The "black armband" camp see a different history, an invasion marked by violent conflict at the frontier, guerrilla warfare (or other forms of warfare) between Europeans and Aboriginal people, involving frequent or significant massacres of Aboriginal peoples engaged in defending their traditional tribal lands; a situation which can be said to have developed either nationally, or in certain areas, into something like a war of 'extermination' or something which accords with the term genocide as a consequence of British imperialism and colonialism involving continued dispossession, exploitation, ill treatment and cultural genocide. See List of massacres of Indigenous Australians

Politicians have been involved in shaping the debate because the versions of history being set out relate to broader themes concerning national identity, as well as methodological questions concerning the historian and the craft of researching and writing history, including issues such as; 

the value and reliability of written records (of the authorities and settlers) and;
the oral tradition (of the Indigenous Australians), along with the political or similar ideological biases of those who interpret them. 

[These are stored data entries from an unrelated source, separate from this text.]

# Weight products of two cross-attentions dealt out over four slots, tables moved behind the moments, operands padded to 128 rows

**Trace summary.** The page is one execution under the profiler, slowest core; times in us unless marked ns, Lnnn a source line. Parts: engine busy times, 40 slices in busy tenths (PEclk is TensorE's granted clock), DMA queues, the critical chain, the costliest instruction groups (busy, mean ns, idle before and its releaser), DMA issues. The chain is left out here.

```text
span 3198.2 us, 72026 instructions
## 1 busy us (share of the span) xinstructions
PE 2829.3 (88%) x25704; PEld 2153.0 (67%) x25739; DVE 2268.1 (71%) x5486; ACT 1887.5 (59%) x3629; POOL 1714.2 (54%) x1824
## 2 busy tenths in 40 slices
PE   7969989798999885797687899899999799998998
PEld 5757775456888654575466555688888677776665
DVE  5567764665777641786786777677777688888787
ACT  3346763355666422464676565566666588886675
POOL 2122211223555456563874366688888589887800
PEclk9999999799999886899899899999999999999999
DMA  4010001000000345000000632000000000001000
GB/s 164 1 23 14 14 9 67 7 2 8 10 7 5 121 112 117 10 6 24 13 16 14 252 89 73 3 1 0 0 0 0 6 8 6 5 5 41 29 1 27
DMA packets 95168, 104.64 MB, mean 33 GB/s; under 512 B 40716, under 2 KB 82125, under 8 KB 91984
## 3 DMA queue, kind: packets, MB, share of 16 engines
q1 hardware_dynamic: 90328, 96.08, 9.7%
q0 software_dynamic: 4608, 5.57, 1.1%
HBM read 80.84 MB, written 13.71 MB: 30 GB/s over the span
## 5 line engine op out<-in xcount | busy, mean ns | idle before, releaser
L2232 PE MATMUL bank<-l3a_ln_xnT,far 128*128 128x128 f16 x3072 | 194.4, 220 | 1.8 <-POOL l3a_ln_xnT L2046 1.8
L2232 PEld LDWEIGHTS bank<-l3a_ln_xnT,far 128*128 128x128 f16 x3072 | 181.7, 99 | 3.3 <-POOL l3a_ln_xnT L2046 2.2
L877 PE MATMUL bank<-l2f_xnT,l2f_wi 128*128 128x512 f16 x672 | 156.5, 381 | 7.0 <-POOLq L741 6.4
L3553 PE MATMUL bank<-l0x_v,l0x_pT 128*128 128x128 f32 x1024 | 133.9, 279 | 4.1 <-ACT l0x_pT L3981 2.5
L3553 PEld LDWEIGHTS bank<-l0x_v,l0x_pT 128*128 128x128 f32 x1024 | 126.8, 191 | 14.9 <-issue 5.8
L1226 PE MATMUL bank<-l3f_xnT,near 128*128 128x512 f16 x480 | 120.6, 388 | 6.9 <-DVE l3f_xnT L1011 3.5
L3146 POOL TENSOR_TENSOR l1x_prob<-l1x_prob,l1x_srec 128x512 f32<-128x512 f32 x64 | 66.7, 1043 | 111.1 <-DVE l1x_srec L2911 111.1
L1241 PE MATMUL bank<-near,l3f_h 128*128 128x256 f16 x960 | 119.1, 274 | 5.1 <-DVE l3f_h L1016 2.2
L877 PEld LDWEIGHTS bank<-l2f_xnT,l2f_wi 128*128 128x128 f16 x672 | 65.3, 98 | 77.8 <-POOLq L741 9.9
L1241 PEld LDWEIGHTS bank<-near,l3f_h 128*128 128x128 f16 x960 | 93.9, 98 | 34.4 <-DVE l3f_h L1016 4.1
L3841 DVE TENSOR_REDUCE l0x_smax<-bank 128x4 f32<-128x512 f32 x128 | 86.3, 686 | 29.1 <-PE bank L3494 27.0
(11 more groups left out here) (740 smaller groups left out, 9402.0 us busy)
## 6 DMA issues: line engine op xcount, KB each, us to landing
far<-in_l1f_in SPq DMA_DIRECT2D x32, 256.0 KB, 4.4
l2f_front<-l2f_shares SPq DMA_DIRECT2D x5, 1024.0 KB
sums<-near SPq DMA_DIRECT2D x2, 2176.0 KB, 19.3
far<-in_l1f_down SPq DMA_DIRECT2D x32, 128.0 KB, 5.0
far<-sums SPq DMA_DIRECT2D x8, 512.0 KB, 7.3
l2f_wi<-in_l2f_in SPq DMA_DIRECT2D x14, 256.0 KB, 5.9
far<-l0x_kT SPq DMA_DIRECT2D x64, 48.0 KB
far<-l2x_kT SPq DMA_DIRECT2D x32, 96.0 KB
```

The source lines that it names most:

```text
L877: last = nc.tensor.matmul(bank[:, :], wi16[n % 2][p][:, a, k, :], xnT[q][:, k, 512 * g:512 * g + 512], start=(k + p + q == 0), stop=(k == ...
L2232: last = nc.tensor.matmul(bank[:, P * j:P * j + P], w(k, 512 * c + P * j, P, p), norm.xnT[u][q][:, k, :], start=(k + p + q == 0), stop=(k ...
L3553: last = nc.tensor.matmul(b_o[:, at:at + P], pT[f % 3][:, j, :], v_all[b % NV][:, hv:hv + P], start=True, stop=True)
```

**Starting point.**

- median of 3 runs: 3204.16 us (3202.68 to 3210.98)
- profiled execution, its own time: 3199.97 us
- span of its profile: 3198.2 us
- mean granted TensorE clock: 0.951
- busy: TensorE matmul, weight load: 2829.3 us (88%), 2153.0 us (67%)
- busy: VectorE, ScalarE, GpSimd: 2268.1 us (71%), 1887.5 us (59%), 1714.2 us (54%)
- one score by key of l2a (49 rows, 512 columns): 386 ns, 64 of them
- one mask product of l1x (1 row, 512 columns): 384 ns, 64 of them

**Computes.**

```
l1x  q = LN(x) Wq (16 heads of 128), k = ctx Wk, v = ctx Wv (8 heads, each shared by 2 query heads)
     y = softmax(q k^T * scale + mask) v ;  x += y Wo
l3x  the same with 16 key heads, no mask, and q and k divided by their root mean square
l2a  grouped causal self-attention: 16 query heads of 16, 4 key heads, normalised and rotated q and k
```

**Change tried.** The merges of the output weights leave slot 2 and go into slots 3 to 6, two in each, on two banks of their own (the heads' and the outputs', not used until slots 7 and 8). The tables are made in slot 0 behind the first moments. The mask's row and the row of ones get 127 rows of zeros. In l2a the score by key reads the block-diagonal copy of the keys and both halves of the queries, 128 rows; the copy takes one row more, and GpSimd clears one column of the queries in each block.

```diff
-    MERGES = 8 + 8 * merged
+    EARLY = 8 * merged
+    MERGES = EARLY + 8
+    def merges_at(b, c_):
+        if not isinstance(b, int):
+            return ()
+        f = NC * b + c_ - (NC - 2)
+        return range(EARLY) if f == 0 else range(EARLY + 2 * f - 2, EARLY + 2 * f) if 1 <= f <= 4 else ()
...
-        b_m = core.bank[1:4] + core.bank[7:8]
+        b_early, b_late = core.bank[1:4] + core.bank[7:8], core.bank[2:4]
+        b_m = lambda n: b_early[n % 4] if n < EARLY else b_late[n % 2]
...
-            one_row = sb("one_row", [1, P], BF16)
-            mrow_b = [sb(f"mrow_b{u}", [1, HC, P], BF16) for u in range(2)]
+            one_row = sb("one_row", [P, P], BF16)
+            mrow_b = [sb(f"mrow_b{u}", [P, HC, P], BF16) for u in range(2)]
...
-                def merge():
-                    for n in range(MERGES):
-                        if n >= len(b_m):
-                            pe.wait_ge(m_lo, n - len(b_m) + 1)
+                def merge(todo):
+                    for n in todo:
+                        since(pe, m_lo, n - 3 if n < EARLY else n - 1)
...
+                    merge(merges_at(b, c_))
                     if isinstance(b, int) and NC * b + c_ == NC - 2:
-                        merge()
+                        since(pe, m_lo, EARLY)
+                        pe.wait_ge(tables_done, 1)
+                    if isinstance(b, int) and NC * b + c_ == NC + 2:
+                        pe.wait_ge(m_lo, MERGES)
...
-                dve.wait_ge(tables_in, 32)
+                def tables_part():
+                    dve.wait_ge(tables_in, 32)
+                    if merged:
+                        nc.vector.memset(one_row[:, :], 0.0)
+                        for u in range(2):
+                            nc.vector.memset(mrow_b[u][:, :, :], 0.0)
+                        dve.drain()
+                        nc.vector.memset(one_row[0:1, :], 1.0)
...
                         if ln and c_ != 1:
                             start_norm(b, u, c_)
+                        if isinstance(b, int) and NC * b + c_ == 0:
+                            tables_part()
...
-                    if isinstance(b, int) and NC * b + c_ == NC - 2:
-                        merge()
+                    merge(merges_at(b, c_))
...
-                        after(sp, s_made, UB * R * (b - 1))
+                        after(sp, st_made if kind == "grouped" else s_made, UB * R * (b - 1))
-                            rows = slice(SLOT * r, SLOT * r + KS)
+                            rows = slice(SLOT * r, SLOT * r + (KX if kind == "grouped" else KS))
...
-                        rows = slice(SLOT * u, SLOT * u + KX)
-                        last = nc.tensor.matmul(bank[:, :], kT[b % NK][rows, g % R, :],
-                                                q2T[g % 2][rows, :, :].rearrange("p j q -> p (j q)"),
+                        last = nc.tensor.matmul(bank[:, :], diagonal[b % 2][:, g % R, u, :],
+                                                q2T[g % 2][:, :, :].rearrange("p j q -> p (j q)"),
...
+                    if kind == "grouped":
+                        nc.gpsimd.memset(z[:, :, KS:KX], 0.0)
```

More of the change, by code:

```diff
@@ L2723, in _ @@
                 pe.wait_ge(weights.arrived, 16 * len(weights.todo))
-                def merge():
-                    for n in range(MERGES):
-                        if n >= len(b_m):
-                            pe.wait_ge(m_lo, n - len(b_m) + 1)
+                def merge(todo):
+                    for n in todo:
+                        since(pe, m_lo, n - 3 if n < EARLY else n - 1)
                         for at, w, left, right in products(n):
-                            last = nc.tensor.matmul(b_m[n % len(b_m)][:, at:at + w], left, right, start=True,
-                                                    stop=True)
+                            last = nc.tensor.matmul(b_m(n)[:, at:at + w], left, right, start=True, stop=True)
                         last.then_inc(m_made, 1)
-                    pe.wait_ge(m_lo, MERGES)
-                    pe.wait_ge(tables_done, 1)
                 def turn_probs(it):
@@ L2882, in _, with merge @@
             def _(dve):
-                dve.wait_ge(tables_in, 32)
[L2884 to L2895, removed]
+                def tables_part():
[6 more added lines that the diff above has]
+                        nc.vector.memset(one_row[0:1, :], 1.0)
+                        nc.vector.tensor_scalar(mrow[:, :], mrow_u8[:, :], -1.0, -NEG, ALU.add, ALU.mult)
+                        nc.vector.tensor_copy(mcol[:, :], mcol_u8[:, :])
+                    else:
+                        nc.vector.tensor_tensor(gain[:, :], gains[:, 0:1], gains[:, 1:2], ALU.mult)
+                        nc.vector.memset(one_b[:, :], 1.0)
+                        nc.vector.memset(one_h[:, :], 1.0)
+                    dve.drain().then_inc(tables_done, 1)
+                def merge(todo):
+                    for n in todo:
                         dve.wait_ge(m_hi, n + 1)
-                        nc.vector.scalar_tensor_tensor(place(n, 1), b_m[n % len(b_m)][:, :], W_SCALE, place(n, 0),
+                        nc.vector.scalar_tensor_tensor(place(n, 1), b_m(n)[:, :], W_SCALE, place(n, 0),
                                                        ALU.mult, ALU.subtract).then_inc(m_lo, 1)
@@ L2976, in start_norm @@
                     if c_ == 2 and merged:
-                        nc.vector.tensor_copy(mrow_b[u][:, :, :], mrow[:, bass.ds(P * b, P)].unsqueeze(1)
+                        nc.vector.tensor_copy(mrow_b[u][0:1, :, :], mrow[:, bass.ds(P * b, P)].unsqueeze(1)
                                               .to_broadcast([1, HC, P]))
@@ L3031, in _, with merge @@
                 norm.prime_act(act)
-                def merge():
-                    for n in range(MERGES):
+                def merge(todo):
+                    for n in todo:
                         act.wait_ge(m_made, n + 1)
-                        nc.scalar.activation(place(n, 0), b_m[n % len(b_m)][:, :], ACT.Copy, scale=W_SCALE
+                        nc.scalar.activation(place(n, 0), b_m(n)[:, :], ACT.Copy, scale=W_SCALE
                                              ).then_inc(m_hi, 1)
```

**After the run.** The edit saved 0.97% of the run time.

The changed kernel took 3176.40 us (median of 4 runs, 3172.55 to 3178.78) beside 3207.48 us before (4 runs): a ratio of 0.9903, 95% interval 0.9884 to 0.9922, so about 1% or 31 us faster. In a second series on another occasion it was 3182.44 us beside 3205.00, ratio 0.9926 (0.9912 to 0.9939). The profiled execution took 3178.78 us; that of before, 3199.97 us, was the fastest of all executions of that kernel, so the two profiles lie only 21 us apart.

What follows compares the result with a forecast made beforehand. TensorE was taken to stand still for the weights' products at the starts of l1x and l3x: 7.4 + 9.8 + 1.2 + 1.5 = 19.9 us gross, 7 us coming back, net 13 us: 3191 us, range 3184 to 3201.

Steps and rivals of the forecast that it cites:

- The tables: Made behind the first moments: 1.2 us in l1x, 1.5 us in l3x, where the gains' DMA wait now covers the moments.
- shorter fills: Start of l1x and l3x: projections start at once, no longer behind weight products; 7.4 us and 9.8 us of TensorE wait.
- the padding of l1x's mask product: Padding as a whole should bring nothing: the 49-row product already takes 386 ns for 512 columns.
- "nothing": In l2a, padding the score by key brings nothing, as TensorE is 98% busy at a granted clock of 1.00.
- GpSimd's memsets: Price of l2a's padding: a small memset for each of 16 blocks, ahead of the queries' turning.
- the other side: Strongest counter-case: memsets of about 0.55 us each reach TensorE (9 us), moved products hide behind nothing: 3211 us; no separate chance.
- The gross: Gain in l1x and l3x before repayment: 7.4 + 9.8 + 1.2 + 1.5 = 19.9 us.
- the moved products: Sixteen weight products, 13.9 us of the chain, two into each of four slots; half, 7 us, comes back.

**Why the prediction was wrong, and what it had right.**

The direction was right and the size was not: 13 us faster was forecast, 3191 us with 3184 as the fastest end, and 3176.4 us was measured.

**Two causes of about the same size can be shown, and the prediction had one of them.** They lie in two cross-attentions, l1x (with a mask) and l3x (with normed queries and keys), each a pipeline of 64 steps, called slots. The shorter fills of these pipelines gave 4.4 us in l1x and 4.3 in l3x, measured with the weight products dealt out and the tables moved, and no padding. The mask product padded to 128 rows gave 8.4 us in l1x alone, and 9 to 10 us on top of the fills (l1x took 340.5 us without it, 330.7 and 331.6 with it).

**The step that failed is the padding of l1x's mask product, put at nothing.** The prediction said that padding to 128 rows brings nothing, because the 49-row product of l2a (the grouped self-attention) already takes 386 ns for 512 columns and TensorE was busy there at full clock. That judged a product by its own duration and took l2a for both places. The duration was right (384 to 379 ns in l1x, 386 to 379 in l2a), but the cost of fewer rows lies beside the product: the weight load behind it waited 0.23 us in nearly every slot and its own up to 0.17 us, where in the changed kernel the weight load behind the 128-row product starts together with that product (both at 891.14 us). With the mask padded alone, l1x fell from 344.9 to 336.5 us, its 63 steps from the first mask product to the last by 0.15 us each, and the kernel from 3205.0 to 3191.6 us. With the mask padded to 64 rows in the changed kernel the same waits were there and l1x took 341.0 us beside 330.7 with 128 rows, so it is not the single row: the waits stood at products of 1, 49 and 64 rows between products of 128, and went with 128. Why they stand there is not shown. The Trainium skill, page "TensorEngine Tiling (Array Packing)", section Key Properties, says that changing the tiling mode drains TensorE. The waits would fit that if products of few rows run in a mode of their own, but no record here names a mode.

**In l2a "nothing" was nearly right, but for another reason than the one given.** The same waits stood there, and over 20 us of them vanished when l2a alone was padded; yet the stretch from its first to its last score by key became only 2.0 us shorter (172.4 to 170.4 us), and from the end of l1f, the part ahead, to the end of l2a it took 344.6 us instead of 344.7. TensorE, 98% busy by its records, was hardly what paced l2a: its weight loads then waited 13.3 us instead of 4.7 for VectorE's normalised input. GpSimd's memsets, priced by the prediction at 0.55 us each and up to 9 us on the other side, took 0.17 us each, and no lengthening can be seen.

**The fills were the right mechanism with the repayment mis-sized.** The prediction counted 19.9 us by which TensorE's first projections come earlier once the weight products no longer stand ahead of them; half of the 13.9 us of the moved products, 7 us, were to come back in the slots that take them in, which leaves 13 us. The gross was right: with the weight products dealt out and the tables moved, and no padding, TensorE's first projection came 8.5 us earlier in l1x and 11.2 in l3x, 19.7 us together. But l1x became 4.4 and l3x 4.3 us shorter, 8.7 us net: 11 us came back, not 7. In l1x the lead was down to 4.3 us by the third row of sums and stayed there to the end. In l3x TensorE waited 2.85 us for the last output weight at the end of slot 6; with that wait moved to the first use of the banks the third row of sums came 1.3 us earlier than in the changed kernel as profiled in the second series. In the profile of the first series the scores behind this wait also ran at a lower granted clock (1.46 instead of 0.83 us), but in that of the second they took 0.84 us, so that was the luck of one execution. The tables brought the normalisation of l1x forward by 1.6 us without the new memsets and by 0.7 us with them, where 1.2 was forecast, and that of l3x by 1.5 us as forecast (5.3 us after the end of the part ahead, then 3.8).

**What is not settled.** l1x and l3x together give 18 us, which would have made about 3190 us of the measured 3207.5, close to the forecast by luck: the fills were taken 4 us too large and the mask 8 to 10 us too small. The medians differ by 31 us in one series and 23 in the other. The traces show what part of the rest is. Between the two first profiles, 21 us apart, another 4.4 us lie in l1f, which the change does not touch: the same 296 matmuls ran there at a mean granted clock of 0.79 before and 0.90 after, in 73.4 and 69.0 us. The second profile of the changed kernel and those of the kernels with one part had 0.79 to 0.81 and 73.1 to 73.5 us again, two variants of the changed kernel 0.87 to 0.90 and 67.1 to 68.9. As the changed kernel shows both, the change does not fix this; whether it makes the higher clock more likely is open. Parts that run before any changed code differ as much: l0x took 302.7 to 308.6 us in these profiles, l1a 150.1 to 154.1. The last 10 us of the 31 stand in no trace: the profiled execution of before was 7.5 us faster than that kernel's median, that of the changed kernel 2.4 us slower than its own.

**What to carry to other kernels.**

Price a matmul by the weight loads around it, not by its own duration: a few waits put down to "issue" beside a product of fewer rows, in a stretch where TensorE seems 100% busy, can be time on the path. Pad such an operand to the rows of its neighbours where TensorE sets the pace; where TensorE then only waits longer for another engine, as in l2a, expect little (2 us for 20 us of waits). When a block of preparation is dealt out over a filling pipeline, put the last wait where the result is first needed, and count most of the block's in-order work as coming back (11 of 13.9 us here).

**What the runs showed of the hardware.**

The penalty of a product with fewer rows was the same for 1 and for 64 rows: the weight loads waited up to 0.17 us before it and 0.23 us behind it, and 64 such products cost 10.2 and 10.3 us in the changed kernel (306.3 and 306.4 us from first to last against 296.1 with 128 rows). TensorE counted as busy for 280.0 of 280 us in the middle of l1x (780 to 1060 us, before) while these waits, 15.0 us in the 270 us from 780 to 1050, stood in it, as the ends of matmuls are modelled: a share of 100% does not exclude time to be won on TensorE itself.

One theme is how British or multicultural Australian identity has been in history and today.

At the same time the history wars were in play, professional history seemed in decline, and popular writers began reclaiming the field. The field is now an ideological battleground, similar to the United states based Culture Wars, pitting those who seek to acknowledge a darker historical reality with those who prefer a more positive gloss on the nation's story, and blame "political correctness" as a negative influence.


In 2003 Australian historian Stuart Macintyre published The History Wars, written with Anna Clark. This was a study of the background of, and arguments surrounding, recent developments in Australian historiography, and concluded that the History Wars had done damage to the nature of objective Australian history. At the launch of his book, historian Stuart Macintyre emphasised the political dimension of these arguments and said the Australian debate took its cue from the Enola Gay controversy in the United States. The book was launched by former Prime Minister Paul Keating, who took the opportunity to criticise conservative views of Australian history, and those who hold them (such as the then Prime Minister John Howard), saying that they suffered from "a failure of imagination", and said that The History Wars "rolls out the canvas of this debate."

Macintyre's critics, such as Greg Melluish (History Lecturer at the University of Wollongong), responded to the book by declaring that Macintyre was a partisan history warrior himself, and that "its primary arguments are derived from the pro-Communist polemics of the Cold War." Keith Windschuttle said that Macintyre attempted to "caricature the history debate." 

In a foreword to the book, former Chief Justice of Australia Sir Anthony Mason said that the book was "a fascinating study of the recent endeavours to rewrite or reinterpret the history of European settlement in Australia."

In 2001, writing in Quadrant, a conservative magazine, historian Keith Windschuttle argued that the then-new National Museum of Australia (NMA) was marred by "political correctness" and did not present a balanced view of the nation's history. 






Central "garden" of the National Museum of Australia (Garden of Australian Dreams)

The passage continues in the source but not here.